We don’t know of any impediment to the construction of a machine which can perform all of the computations that are physically allowed, and this is the famous ‘universal quantum computer’. There is this race between Google, IBM, Microsoft, who are all trying to crack the construction of this machine. The fact that there can be universal computation is a very peculiar fact about the laws of physics.

But now you can also think, instead of building a machine that can perform all permitted computations, of a machine that I can program to perform all permitted tasks. That’s the universal constructor. This is a programmable object, so you can still write a program in it, but basically instead of just doing computations, it can harness all of the materials and resources to also perform tasks that transform physical systems into other physical systems. So it will, for instance, include all of the repertoires of heat engines, of refrigerators, of nanotechnological devices that can deliver drugs in the body, and other types of machines that we are currently using. This machine, this universal constructor, should incorporate the repertoires of all of those into itself, and it should have this other property which is very important: it should be capable of recreating itself out of raw materials, so it should be able to self-reproduce. Von Neumann tried to lay some foundations, but he didn’t ultimately succeed because he tried to embed this into cellular automata, but he did not provide general principles.

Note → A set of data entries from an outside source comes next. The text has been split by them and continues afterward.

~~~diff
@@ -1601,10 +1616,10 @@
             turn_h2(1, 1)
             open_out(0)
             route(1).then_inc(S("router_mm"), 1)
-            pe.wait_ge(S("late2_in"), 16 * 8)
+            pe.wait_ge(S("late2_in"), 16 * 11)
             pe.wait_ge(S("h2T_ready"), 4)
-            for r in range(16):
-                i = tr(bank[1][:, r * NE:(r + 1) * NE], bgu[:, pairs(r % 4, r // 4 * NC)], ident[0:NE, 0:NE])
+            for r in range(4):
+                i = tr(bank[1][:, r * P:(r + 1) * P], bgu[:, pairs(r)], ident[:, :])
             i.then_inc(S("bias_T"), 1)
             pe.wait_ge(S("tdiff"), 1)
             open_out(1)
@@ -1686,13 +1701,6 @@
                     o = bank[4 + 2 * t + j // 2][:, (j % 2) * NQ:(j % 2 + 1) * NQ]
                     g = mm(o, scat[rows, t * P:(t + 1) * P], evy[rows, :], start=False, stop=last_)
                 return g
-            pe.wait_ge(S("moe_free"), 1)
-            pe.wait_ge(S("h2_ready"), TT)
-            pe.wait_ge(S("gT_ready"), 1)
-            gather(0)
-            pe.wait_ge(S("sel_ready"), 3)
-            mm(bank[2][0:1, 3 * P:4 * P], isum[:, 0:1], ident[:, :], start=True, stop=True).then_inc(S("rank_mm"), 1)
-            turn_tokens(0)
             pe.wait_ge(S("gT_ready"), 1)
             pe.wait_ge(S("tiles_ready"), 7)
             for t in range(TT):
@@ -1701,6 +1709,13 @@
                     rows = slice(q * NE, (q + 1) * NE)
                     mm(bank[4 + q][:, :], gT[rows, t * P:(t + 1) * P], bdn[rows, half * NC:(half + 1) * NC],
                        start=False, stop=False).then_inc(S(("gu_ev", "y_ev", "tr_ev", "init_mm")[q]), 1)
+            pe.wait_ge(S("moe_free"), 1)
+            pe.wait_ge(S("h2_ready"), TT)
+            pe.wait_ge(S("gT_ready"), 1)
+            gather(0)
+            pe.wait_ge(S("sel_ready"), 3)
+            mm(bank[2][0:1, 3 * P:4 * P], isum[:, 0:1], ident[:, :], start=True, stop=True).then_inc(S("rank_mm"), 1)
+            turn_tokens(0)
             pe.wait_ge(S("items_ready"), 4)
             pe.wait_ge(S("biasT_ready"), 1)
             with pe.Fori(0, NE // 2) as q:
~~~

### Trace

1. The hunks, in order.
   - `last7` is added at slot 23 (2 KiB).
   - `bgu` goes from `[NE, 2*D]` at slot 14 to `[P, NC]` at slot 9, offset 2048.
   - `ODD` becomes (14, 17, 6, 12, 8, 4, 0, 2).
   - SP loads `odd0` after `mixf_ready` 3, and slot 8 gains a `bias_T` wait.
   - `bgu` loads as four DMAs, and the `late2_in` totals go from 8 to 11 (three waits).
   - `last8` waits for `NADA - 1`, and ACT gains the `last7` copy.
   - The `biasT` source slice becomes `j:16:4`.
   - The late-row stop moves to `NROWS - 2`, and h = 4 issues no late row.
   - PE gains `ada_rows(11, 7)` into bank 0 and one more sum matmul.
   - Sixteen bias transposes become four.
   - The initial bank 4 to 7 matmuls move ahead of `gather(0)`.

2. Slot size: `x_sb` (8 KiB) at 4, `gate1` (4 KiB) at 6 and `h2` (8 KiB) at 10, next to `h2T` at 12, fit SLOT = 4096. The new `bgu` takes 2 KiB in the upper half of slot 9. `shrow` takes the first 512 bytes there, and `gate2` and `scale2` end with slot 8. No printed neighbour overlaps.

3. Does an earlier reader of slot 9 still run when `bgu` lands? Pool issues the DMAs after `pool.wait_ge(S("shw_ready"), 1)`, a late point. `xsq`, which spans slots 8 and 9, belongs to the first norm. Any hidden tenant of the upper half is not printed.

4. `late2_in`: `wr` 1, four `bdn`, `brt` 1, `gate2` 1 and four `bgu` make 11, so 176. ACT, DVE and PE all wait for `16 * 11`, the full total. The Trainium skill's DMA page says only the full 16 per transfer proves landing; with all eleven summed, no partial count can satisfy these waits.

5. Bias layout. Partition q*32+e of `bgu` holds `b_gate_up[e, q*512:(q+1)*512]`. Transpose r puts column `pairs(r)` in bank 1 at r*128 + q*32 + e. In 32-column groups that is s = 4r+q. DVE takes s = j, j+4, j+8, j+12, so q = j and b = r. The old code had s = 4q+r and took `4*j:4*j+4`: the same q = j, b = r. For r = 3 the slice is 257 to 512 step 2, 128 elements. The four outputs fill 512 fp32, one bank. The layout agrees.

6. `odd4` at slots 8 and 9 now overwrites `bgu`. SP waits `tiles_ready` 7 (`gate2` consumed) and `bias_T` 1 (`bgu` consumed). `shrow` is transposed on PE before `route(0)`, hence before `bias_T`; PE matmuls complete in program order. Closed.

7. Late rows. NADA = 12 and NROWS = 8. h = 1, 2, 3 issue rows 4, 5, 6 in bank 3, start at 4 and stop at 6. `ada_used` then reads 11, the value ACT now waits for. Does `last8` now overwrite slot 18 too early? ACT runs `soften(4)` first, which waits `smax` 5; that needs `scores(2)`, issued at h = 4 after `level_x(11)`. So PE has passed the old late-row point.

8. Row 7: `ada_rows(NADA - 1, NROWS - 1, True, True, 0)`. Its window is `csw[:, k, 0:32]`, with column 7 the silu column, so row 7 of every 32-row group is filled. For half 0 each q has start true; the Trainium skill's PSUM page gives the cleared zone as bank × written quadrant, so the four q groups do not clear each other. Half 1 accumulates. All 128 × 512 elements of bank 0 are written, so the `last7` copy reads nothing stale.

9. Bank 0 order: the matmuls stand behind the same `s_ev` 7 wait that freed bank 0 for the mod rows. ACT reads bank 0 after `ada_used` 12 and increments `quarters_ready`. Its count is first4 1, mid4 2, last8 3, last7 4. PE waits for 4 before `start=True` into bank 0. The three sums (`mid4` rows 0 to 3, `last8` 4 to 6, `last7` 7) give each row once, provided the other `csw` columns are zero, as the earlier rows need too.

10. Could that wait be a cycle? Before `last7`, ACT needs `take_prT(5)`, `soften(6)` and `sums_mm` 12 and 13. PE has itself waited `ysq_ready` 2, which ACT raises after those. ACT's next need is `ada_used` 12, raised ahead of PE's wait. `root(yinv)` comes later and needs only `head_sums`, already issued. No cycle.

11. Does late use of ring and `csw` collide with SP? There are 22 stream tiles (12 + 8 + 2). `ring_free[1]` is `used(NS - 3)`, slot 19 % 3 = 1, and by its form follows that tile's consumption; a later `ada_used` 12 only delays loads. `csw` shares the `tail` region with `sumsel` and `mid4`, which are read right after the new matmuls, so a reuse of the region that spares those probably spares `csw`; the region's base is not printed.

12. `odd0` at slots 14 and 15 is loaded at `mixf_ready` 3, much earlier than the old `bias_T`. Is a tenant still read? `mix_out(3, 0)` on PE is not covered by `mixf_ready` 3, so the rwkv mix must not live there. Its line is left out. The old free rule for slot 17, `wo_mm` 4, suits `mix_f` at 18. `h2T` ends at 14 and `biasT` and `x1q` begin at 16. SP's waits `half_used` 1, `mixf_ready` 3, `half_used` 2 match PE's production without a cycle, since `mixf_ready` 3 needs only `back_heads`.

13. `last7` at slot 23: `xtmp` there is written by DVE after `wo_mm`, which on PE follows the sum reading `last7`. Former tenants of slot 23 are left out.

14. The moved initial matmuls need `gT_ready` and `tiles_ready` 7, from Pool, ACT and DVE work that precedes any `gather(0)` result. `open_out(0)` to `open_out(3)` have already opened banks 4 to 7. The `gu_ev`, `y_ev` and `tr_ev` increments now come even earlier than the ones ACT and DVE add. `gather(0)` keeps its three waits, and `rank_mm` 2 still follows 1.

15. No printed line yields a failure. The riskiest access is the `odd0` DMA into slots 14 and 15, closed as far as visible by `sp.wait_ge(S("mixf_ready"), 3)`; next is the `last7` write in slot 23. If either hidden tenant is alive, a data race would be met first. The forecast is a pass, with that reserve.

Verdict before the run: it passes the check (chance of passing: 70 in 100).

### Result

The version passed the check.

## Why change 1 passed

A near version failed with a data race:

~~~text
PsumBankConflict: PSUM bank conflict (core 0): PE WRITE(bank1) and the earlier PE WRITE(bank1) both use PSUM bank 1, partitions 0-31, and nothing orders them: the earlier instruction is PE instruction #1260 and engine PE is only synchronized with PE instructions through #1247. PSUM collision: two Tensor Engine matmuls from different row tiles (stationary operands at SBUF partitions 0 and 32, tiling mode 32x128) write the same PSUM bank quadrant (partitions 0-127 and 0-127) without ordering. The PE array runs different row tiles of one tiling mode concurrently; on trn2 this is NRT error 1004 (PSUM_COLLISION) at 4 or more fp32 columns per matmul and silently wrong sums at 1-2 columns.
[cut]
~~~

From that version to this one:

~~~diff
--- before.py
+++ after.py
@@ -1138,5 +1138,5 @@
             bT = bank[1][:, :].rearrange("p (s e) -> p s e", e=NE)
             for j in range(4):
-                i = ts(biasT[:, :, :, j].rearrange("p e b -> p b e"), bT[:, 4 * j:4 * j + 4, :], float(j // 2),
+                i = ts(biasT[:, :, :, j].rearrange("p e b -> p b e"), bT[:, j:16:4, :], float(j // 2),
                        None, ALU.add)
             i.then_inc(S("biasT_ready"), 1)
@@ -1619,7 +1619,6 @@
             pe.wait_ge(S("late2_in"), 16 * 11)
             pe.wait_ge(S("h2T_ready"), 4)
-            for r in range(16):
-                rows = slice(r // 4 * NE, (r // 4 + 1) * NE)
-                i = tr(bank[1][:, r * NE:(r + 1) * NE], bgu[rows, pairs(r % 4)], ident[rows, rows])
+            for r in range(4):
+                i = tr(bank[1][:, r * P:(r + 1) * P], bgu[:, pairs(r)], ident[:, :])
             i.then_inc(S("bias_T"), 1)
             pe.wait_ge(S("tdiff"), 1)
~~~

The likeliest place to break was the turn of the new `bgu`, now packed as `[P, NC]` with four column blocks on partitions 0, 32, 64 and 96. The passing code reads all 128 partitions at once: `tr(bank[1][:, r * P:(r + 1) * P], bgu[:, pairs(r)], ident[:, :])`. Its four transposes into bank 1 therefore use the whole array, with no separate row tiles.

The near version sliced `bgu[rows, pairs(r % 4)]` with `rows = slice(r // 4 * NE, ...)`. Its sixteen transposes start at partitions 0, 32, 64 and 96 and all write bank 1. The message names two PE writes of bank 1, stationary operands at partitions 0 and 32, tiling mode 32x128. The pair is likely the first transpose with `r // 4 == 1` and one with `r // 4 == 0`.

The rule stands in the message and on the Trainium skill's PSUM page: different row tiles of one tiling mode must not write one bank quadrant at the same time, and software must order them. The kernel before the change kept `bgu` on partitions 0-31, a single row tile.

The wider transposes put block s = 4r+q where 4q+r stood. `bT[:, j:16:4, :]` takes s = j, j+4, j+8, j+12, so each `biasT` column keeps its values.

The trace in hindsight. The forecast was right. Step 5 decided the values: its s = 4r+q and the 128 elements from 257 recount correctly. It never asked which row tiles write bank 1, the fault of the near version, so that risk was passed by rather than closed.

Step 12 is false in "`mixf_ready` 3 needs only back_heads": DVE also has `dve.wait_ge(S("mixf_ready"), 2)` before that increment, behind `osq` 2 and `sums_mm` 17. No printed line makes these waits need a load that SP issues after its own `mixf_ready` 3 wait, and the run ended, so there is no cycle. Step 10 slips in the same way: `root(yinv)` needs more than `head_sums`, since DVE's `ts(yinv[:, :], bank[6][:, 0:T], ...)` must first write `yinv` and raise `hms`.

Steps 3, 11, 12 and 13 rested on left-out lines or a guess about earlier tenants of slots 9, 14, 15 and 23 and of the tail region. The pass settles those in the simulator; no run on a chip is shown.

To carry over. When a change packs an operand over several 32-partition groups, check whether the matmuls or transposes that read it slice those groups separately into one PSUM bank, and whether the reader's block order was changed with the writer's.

I think constructor theory will provide a set of principles under which we could, for instance, show whether or not the universal constructor can exist. This would be very interesting because it would at least put the universal constructor on equal footing with the universal computer, and at the moment, we don’t even have that. That’s a very promising direction because the universal constructor is much more general than a universal computer. There is this phenomenon that is happening with intelligent life, with humans and possibly other creatures in the universe, and one fruitful question is: how is a human being different from the universal constructor? Is it more powerful? Well, yes, it should be, because it can come up with new ideas, and a universal constructor can’t, because it can only produce things which you program it to produce. I think that a theory of a universal constructor would be a very important underlying conceptual tool to tackle an understanding consciousness and so on. I think that this is all the more reason to try and deliver general principles that hold irrespective of the scale and dynamics of the system of interest. Then, these principles will be able to underlie even a theory of consciousness. Hopefully constructor theory can provide those principles.